The President of the United States of America takes pleasure in presenting a Gold Star in lieu of a Second Award of the Navy Cross to Rear Admiral [then Captain] Austin Kelvin Doyle, United States Navy, for extraordinary heroism and distinguished service in the line of his profession as Commanding Officer of the Aircraft Carrier U.S.S. HORNET (CV-12), in action against enemy Japanese forces in the Western Pacific War Area, from 10 February to 19 May 1945. A bold and inspiring leader, Rear Admiral Doyle directed his ship and attached air group in a series of aggressive operations against the enemy in which 297 hostile planes were shot down and destroyed, important units of the Japanese Fleet damaged, and shore installations and enemy shipping damaged or destroyed. Although the HORNET was subjected to numerous air attacks during this period, he skillfully maneuvered to bring all guns to bear and repulse the enemy planes, of which several were shot down by his ship's anti-aircraft batteries. By his outstanding professional skill, Rear Admiral Doyle maintained the fighting strength of his ship at a peak of efficiency, and his gallant fighting spirit was in keeping with the highest traditions of the United States Naval Service.


Doyle was a recipient of the John Towers Memorial Award from the Aviation Commandery of the Naval Order.

He received an honorary Ph.D. in Engineering from Michigan Tech.

Admiral Doyle Drive in New Iberia, LA, was named for him in the 1960s. It has been a busy commercial street since the 1970s.

In 1992, twenty-two years after his death, Admiral Austin Kelvin Doyle was enshrined in The Naval Aviation Hall of Honor. A bronze plaque of Admiral Doyle and his contributions was cast and placed in Naval Aviation Hall of Honor located in the National Museum of Naval Aviation at Pensacola, FL. The Hall was established in 1980 to recognize those individuals who by their actions or achievements made outstanding contributions to Naval Aviation.
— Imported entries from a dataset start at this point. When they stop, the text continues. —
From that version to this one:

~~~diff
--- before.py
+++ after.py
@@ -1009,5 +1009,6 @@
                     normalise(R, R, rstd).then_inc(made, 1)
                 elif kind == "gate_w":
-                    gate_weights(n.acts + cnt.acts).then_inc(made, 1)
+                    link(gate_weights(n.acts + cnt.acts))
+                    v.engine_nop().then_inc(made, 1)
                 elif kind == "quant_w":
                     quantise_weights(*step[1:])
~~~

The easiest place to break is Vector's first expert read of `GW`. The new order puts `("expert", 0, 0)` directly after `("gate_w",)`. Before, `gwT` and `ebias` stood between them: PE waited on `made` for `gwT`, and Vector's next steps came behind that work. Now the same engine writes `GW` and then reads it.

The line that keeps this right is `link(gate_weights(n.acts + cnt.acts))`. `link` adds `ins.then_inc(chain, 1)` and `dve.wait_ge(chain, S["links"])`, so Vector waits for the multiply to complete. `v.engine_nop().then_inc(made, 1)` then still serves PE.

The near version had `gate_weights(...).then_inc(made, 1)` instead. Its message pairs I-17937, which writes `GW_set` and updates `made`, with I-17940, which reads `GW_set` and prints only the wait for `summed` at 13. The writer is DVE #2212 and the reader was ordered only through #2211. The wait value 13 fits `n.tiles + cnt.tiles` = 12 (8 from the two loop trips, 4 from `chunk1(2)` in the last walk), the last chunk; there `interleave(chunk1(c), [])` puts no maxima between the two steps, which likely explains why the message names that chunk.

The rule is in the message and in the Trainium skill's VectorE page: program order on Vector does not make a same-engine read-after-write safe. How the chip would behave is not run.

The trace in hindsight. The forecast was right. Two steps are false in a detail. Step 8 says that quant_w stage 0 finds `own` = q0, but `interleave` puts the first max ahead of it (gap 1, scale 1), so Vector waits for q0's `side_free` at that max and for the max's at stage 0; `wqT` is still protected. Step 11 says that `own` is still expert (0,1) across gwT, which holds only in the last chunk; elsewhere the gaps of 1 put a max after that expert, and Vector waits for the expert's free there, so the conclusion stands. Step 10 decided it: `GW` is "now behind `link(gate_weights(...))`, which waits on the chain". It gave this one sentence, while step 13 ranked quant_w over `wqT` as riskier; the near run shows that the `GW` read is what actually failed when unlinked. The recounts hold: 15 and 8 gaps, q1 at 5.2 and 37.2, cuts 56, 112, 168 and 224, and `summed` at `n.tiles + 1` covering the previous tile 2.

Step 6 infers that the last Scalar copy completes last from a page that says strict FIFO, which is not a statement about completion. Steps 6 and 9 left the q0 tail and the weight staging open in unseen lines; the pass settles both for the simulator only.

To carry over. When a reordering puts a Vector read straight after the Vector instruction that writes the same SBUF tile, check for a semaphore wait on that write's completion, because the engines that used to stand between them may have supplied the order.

Final approval is made by the Chief of Naval Operations.

In Retirement

After retiring from the Navy, Doyle and his wife, Jamie Reese Doyle, made their home in Pensacola, FL.

As a civilian, Doyle served as director of a bank, country club, and a sports association. He later taught History in the Florida public school system.

A Sailor's Officer

During the time that Rear Admiral Doyle was serving as Commandant of the Tenth Naval District, the manager of Bermuda's Belmont Manor Hotel stiffly requested the U.S. Navy to make the hotel 'off bounds' for enlisted men. Doyle replied - even more stiffly - that he would put the hotel off bounds for officers too. Said Doyle: "The customs of my country do not permit discrimination between officers and men in public places."

Death and Burial

Admiral Austin Kelvin Doyle died on 12 July 1970 at the Pensacola Naval Air Station Hospital after a short illness. He was 72 years old. Admiral Doyle is buried at Barrancas National Cemetery in Pensacola, Escambia County, FL, in Plot 13, 2013.

He was survived by his wife, Jamie, and five children. Jamie died on 22 February 2001 and is buried with her husband.